Bei den drei größten Hamburger Nahverkehrsunternehmen Hochbahn, VHH und S-Bahn Hamburg arbeiten zusammengerechnet aktuell rund 10.000 Beschäftigte. Dieser Personalbestand muss um rund 43 Prozent aufgestockt werden. Insgesamt sind 4260 zusätzliche Fahrer innerhalb eines Jahrzehnts nötig. Zu diesem Ergebnis kommt die wmp-Consult-Studie, wenn man den Erweiterungsbedarf und den Ersatzbedarf für ausscheidende Mitarbeiter zusammenrechnet. „Themen der Personalgewinnung, Finanzierung steigender Personalkosten und Gewährleistung guter Arbeit in den Hamburger Nahverkehrsunternehmen sind bisher kein Bestandteil der Diskussion über den Hamburg-Takt“, sagt Dietmar Molthagen von der Hamburger Friedrich-Ebert-Stiftung. Das müsse sich angesichts der hohen Bedeutung der Beschäftigten für das Gelingen des Hamburg-Takts ändern.

Neue S-Bahnen und Busse sind zum Teil schon bestellt – doch was ist mit den Fahrern und Fahrerinnen?
Neue S-Bahnen und Busse sind zum Teil schon bestellt – doch was ist mit den Fahrern und Fahrerinnen? © imago/Jürgen Ritter

Den größten Personalbedarf hat die Hamburger Hochbahn mit allein 1160 zusätzlichen Busfahrern und 30 weiteren Lokführern, um den zusätzlichen Bedarf abzudecken. Die VHH benötigen 633 zusätzliche Busfahrer. Denn im Rahmen des sogenannten Hamburg-Takts sollen bis Ende des Jahrzehnts 750 zusätzliche emissionsfreie Busse für Hochbahn und VHH angeschafft werden. Der Bedarf an Lokführern bei der Hochbahn bleibt überschaubar, da weitere Verdichtungen im Bestand kaum umsetzbar sind und die neue Strecke U 5 ohne Fahrer betrieben werden wird.

Allein für die S 4 hat der Senat 35 Bahnen bestellt

Anders sieht es bei der S-Bahn Hamburg aus, weil sich die gefahrene Kilometerleistung in Zukunft etwa verdoppeln wird. Dazu tragen im Wesentlichen sowohl die Streckenverlängerung der S 21 und die neue Linie S 4 als auch die geplante Taktausweitung bei den Linien S 11 und S 2 bei. Insgesamt wird die S-Bahn Hamburg ab 2024 über 258 S-Bahnen verfügen.

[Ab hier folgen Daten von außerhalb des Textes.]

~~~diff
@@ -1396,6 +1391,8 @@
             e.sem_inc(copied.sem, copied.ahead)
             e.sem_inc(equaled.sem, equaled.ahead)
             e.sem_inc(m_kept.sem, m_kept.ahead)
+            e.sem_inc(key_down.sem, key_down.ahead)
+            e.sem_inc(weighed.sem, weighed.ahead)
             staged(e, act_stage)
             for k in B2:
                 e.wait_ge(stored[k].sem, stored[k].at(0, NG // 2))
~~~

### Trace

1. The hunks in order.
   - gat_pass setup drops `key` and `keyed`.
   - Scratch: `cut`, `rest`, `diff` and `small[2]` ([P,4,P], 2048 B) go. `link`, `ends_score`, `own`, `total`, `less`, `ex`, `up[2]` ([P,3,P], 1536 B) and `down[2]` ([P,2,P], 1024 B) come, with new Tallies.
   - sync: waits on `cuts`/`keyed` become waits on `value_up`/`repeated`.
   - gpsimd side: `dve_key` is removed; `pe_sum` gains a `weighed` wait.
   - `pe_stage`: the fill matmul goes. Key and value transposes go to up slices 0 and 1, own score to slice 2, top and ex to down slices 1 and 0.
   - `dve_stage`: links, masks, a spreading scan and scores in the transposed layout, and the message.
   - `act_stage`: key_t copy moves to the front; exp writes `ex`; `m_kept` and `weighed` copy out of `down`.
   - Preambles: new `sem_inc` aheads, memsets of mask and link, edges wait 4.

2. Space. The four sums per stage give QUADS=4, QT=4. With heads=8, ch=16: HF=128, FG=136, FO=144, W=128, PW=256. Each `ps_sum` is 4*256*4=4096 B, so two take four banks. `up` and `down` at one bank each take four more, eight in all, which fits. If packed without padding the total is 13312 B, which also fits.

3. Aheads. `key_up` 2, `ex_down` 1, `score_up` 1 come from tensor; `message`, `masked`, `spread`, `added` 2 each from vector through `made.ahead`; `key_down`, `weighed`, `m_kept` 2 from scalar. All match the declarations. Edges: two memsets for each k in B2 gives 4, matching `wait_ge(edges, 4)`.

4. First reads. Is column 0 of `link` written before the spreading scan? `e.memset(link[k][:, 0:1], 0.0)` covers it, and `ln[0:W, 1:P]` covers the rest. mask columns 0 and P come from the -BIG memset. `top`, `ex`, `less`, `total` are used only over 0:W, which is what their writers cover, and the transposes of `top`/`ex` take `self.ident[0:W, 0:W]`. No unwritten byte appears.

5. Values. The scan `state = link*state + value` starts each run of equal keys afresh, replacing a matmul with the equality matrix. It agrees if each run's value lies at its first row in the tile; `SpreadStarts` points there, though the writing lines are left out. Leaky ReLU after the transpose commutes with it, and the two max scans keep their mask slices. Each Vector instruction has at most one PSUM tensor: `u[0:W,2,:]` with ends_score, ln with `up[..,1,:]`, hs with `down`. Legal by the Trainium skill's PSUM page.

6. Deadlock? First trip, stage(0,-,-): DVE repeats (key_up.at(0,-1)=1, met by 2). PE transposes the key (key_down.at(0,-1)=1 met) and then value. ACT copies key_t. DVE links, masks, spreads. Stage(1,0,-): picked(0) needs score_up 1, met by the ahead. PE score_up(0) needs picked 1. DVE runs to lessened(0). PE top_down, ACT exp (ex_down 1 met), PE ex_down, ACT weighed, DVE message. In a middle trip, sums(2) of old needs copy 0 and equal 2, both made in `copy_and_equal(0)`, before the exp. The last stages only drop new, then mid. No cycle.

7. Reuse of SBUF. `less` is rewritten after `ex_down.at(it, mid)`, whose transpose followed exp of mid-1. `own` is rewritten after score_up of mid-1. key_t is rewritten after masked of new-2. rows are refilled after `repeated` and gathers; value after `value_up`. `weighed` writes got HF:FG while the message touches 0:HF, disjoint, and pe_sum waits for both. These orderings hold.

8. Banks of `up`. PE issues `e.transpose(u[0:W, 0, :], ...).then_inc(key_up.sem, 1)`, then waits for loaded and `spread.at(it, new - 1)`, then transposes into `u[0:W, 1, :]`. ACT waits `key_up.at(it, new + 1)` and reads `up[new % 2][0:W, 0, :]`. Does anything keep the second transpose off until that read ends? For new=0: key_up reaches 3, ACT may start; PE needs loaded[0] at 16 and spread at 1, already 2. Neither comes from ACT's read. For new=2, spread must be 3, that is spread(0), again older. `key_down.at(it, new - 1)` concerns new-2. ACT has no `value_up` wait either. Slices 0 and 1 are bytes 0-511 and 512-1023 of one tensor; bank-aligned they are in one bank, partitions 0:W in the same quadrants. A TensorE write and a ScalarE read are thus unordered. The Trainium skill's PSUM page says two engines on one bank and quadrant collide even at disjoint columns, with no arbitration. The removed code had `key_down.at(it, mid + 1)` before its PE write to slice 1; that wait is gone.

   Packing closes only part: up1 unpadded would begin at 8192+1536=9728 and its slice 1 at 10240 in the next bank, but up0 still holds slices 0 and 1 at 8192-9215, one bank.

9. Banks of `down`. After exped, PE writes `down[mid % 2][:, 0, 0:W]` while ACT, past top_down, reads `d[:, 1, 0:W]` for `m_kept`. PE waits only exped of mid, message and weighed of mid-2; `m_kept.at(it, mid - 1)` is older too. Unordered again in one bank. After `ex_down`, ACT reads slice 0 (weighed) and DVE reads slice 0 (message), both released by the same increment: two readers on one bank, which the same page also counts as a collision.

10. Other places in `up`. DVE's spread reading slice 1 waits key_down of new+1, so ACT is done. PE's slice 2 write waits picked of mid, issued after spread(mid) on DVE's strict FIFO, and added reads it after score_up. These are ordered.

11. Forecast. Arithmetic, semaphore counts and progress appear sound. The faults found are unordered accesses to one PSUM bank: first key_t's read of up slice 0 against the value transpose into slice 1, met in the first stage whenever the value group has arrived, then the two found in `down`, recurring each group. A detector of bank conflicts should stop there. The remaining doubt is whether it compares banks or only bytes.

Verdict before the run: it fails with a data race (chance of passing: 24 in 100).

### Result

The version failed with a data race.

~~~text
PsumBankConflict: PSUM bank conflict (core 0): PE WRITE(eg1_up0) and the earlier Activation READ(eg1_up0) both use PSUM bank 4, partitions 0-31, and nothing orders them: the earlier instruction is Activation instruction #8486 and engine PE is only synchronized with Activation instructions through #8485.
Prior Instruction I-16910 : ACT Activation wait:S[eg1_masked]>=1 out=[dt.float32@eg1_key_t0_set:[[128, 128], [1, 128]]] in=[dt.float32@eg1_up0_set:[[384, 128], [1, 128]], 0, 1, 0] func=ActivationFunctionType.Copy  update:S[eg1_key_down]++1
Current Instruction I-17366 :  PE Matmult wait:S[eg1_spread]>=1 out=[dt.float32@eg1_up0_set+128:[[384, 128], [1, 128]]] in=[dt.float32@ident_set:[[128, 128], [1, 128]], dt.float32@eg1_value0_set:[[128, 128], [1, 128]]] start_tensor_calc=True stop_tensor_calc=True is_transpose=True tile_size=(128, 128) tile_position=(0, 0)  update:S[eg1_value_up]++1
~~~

Das sind 64 S-Bahnen mehr als 2021 (194). Allein für die S 4 hat der Senat 35 Bahnen bestellt. Damit benötigt die S-Bahn Hamburg 175 zusätzliche Lokführer. Zusammen mit den Busfahrern liegt der zusätzliche Personalbedarf bei rund 2000 Mitarbeitern. Das führt zu zusätzlichen Personalkosten in Höhe von 55 Millionen Euro pro Jahr. Die Differenz zu den insgesamt erforderlichen 4260 Fahrern ergibt sich aus dem Ersatzbedarf für aus Altersgründen ausscheidende Mitarbeiter. Besonders hoch ist der Bedarf bei der Hochbahn Hamburg, wo 45 Prozent der Mitarbeiter 55 Jahre und älter sind.

Nach Einschätzung der Studienautorinnen Judith Beile und Katrin Schmid wird es vor allem schwierig, neue Busfahrer zu gewinnen. „Die Sicherheit, bei einem städtischen Unternehmen angestellt zu sein, kann aus Sicht der Beschäftigten die Belastungen in den Fahrdiensten oftmals nicht mehr aufwiegen“, schreiben sie. Schmid sieht als Stellschrauben für attraktivere Arbeitsplätze „in einer der teuersten Städte Deutschlands das Gehalt, eine familienbewusste Gestaltung von Arbeitszeiten und ein Ausgleich für Schichtdienste“ an.